Breastfeeding Research and Intention to Treat 

 The current issue of The Atlantic features an interesting story by Hanna Rosin called " The Case Against Breastfeeding ." Rosin argues that the health benefits of breastfeeding have been overstated by advocates and professional associations and that, given the costs (in mothers' time and independence), mothers should not be made to feel guilty if they decide not to breastfeed for the full recommended period. One of her key points is that observational studies overstate the benefits of breastfeeding by failing to adequately adjust for background differences between mothers who breastfeed and those who don't. Observable differences, reports Rosin, are considerable: breastfeeding is more common among women who are "white, older, and educated; a woman who attended college, for instance, is roughly twice as likely to nurse for six months." In the course of making her argument Rosin provides a very nice layman's treatment of the difficulties of learning from observational studies; I think the article could be useful in teaching statistical concepts to a non-technical audience, although the politics of the issue might overwhelm the statistical content. 
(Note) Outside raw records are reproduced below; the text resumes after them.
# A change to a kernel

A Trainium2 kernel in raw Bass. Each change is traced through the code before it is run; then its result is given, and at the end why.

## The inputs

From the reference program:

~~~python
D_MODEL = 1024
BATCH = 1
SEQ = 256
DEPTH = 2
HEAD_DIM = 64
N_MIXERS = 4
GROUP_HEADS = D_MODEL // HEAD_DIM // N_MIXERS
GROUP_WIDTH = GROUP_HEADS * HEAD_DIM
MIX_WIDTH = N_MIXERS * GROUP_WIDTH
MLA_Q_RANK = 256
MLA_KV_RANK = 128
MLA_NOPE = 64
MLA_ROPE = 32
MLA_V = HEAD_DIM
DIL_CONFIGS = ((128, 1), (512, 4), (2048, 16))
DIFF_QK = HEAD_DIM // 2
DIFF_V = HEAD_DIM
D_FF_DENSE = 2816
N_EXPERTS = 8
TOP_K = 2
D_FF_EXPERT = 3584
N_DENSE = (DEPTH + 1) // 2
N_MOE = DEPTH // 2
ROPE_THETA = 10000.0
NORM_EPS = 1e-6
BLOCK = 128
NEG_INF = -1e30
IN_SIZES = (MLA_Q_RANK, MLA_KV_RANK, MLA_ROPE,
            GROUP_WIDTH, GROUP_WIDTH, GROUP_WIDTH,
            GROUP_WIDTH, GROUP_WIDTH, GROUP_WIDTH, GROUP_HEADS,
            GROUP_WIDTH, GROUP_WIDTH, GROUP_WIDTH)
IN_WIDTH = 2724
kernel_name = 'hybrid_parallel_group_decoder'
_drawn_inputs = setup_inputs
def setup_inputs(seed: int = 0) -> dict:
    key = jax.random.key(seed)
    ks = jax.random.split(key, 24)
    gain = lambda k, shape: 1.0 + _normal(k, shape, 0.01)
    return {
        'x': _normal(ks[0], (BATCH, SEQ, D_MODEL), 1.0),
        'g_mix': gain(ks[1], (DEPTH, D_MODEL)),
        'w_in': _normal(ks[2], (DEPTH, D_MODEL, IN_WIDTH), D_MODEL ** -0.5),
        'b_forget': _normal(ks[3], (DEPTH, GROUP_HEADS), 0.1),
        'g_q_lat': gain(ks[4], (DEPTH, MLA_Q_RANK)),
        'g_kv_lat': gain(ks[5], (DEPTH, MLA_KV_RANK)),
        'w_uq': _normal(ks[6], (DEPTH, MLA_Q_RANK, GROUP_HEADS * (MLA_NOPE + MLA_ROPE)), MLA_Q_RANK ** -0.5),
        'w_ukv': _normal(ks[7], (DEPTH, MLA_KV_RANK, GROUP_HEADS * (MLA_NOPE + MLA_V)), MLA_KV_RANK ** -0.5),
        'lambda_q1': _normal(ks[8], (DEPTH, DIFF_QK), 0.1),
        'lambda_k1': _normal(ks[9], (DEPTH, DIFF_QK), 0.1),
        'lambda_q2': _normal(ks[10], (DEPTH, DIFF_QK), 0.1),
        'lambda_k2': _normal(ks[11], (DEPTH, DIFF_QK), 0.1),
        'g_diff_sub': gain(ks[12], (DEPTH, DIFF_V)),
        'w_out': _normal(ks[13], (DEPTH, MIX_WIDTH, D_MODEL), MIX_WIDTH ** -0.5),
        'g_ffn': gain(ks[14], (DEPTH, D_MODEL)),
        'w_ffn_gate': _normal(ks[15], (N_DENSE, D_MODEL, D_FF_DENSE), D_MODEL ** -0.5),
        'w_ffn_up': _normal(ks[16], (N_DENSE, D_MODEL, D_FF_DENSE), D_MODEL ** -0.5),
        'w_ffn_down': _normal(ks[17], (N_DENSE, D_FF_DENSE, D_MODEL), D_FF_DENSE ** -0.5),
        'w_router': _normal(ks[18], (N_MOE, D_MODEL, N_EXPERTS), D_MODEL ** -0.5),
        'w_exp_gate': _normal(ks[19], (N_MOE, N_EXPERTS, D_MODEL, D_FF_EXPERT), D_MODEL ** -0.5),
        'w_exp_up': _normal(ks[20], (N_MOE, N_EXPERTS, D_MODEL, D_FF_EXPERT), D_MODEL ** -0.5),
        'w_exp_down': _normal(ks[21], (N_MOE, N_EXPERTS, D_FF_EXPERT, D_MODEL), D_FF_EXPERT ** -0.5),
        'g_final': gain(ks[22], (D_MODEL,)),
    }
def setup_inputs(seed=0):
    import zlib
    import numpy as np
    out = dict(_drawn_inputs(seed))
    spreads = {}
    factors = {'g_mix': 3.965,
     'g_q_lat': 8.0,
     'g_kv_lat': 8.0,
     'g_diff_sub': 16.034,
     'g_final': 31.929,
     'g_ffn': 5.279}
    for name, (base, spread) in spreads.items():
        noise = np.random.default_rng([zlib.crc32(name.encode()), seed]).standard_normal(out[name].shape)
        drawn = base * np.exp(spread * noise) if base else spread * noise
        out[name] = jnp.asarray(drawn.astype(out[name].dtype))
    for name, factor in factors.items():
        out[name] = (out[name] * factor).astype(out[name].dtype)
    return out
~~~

 I followed up a bit on one experimental study she mentions in which researchers implemented an encouragement design in Belarus: new mothers in randomly selected clinics who were already breastfeeding were exposed to an intervention strongly encouraging them to nurse exclusively for several months, and the health outcomes of those babies as well as babies in non-selected clinics were tracked for several years. Rosin reports that this study found an effect of breastfeeding on gastrointestinal infection and infant rashes (and possibly IQ), but no effect on a host of other outcomes (weight, blood pressure, ear infections, or allergies).  

 I read what appears to be the first paper from the study ( published in 2001 in JAMA ), which reported that the intervention reduced GI infection and rashes. One thing that surprised me was that all health effects was reported in terms of "intention-to-treat," ie a raw comparison of outcomes in the treatment group and the control group, irrespective of whether the mother actually breastfed. The intervention increased the proportion of mothers doing any breast-feeding at 6 months from .36 to .5, so we know that whatever effects are found via ITT understate the impact of breastfeeding itself (because they measure the impact of being assigned to treatment, which changes breastfeeding status only for some mothers). (The authors know this too, and they raise the point in  a rejoinder .)  

 The standard approach I learned is to estimate a "complier average treatment effect" by essentially dividing the ITT by the effect of treatment assignment on treatment status, but the study appears to not do this. (The CATE for GI infection, according to my back-of-the-envelope calculation and assuming "no defiers," is about -.3, ie about a 30% decrease in the probability of infection for mothers who were induced to breastfeed by the intervention.) I suppose focusing on ITT's could be common in epidemiology because it addresses the policymaker's question of whether it's worth it to implement a similar program, assuming compliance rates would be similar. But for a mother thinking about what to do, the CATE gives much better information about whether or not to breast-feed.